* _TASK OBJECTIVE_:
For the word "probs", find each line in the entries where it occurs and copy that line.

▬▬▬

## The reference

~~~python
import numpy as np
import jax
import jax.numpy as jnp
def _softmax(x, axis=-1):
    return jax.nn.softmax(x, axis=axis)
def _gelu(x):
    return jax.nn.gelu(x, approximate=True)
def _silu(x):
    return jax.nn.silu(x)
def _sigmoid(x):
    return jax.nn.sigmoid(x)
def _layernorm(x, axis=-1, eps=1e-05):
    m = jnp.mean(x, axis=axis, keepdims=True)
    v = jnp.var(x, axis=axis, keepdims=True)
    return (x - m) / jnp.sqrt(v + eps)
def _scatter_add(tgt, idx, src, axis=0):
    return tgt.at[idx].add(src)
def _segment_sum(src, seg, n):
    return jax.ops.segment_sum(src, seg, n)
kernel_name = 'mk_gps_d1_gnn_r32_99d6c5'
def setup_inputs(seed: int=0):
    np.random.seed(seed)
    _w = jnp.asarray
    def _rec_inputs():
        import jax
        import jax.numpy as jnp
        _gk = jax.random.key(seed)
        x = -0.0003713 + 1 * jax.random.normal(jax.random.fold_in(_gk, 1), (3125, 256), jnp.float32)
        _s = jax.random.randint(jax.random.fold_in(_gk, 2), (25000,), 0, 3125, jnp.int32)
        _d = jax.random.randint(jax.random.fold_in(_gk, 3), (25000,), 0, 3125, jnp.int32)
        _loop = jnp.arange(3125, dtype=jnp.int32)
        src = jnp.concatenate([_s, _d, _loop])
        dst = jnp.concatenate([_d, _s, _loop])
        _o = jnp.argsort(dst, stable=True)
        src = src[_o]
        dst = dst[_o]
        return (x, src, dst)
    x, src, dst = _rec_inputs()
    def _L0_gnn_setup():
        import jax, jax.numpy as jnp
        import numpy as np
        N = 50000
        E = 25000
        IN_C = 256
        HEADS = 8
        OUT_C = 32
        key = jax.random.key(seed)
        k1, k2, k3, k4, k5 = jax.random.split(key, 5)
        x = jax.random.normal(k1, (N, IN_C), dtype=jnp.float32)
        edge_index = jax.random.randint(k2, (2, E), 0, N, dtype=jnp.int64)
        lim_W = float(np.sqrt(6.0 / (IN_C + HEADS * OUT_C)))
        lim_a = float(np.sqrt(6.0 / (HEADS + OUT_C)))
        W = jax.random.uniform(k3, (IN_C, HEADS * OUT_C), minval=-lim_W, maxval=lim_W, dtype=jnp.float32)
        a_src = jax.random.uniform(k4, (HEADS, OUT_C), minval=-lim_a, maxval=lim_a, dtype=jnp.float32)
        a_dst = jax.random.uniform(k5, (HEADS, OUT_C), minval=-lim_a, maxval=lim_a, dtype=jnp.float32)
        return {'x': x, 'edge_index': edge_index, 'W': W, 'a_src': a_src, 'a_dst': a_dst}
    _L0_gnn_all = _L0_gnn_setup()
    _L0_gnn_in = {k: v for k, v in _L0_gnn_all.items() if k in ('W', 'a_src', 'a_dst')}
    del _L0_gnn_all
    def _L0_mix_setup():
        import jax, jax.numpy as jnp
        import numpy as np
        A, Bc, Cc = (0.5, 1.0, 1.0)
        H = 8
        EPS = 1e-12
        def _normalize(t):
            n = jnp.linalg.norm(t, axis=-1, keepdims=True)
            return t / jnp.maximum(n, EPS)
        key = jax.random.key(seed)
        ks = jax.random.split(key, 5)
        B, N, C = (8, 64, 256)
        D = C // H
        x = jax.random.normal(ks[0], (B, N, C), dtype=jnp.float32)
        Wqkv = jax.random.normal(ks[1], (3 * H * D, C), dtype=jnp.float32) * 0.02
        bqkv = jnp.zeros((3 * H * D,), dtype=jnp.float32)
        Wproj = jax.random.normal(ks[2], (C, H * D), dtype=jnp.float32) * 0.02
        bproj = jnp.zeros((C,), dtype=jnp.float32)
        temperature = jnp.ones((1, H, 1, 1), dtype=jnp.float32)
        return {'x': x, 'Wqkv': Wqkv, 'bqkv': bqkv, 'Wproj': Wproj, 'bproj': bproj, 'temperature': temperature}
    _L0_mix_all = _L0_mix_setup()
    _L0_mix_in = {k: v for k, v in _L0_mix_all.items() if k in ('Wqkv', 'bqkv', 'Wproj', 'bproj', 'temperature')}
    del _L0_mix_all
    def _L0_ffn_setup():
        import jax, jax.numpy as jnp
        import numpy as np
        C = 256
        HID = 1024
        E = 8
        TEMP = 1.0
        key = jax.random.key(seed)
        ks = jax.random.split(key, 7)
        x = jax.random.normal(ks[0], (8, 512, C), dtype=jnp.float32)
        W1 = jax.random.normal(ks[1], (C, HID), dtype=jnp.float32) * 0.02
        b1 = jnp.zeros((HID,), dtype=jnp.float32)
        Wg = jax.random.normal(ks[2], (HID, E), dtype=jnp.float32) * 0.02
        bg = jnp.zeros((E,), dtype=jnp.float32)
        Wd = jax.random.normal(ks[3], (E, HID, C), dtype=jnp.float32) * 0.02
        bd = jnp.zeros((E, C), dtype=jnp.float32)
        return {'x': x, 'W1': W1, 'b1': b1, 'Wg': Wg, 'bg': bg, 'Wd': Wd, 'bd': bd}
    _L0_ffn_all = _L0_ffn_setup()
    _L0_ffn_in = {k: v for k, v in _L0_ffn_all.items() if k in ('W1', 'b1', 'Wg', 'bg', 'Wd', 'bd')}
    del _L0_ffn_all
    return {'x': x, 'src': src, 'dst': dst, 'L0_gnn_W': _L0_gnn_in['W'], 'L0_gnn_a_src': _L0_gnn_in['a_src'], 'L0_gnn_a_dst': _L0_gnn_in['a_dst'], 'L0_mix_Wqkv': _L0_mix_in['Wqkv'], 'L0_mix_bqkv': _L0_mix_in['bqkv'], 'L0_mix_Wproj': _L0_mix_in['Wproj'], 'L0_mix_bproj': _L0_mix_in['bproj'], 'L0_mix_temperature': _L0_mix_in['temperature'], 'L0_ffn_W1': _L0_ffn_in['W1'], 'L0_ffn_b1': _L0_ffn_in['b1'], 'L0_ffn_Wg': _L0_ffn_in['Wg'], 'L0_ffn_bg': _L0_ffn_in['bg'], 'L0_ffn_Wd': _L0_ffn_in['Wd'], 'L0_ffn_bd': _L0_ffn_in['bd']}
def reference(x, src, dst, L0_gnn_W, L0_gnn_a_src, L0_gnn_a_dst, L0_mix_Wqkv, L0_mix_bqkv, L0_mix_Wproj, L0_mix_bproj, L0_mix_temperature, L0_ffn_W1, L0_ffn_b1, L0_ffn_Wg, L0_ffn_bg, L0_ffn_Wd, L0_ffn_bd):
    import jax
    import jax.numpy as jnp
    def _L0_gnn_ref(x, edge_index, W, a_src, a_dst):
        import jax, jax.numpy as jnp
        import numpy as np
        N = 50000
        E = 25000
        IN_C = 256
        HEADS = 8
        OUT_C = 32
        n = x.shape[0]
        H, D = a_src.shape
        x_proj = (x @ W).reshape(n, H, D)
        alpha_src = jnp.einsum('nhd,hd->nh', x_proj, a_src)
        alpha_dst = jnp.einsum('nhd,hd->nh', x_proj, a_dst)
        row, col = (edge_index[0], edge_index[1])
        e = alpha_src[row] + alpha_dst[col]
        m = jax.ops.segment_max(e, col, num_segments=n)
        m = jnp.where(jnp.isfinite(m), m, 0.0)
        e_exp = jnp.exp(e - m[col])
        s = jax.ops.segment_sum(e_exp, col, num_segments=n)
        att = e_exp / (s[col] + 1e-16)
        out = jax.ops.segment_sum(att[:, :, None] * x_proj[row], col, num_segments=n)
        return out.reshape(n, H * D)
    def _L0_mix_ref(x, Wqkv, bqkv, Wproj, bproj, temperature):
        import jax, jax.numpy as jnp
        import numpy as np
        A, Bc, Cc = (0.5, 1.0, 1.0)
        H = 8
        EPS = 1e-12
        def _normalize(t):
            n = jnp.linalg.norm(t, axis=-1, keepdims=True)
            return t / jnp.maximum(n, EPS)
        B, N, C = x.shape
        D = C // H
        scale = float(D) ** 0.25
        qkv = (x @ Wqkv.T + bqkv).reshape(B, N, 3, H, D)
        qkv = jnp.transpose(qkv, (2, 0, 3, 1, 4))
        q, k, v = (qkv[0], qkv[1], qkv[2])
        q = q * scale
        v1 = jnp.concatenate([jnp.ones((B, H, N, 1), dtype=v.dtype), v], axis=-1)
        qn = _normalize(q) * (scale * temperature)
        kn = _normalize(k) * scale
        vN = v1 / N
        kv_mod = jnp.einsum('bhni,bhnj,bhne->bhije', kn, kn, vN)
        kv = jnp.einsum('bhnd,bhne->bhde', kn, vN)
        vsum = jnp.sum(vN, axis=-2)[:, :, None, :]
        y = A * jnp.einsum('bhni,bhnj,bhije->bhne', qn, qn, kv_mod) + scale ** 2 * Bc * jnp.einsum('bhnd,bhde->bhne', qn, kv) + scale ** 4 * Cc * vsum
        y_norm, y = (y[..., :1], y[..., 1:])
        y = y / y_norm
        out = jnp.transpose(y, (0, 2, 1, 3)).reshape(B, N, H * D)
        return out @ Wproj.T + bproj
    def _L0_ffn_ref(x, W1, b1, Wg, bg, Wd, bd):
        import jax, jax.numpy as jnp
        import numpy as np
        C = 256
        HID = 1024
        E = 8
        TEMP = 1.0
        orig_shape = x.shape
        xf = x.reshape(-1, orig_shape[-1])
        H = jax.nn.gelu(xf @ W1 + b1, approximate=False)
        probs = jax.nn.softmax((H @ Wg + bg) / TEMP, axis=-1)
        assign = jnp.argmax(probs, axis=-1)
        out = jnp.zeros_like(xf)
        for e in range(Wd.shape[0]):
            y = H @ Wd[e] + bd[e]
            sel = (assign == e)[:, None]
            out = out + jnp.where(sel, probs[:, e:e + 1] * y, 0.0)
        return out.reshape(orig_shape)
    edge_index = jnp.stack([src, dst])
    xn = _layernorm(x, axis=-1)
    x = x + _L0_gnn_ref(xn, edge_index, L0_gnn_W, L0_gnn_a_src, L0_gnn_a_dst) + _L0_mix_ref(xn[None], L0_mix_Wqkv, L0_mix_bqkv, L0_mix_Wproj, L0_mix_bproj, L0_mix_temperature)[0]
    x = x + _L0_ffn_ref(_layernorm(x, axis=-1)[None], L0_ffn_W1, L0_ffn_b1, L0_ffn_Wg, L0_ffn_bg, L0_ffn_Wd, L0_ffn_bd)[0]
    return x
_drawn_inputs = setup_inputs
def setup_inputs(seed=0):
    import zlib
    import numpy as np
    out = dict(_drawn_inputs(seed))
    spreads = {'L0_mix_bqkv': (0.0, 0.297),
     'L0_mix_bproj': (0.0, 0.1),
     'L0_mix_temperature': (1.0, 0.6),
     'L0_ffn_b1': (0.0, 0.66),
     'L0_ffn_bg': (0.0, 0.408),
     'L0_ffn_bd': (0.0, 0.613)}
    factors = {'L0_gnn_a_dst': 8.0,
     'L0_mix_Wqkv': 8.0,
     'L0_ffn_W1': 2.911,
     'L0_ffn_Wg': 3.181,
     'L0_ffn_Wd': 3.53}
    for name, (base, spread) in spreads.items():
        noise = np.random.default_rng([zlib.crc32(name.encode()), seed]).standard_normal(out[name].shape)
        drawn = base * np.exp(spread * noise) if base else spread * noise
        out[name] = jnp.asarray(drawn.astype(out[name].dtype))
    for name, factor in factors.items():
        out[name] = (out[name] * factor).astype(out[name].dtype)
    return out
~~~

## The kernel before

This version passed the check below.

▬▬▬

* _OUTPUT FOR THIS TASK_:
        probs = jax.nn.softmax((H @ Wg + bg) / TEMP, axis=-1)
        assign = jnp.argmax(probs, axis=-1)
            out = out + jnp.where(sel, probs[:, e:e + 1] * y, 0.0)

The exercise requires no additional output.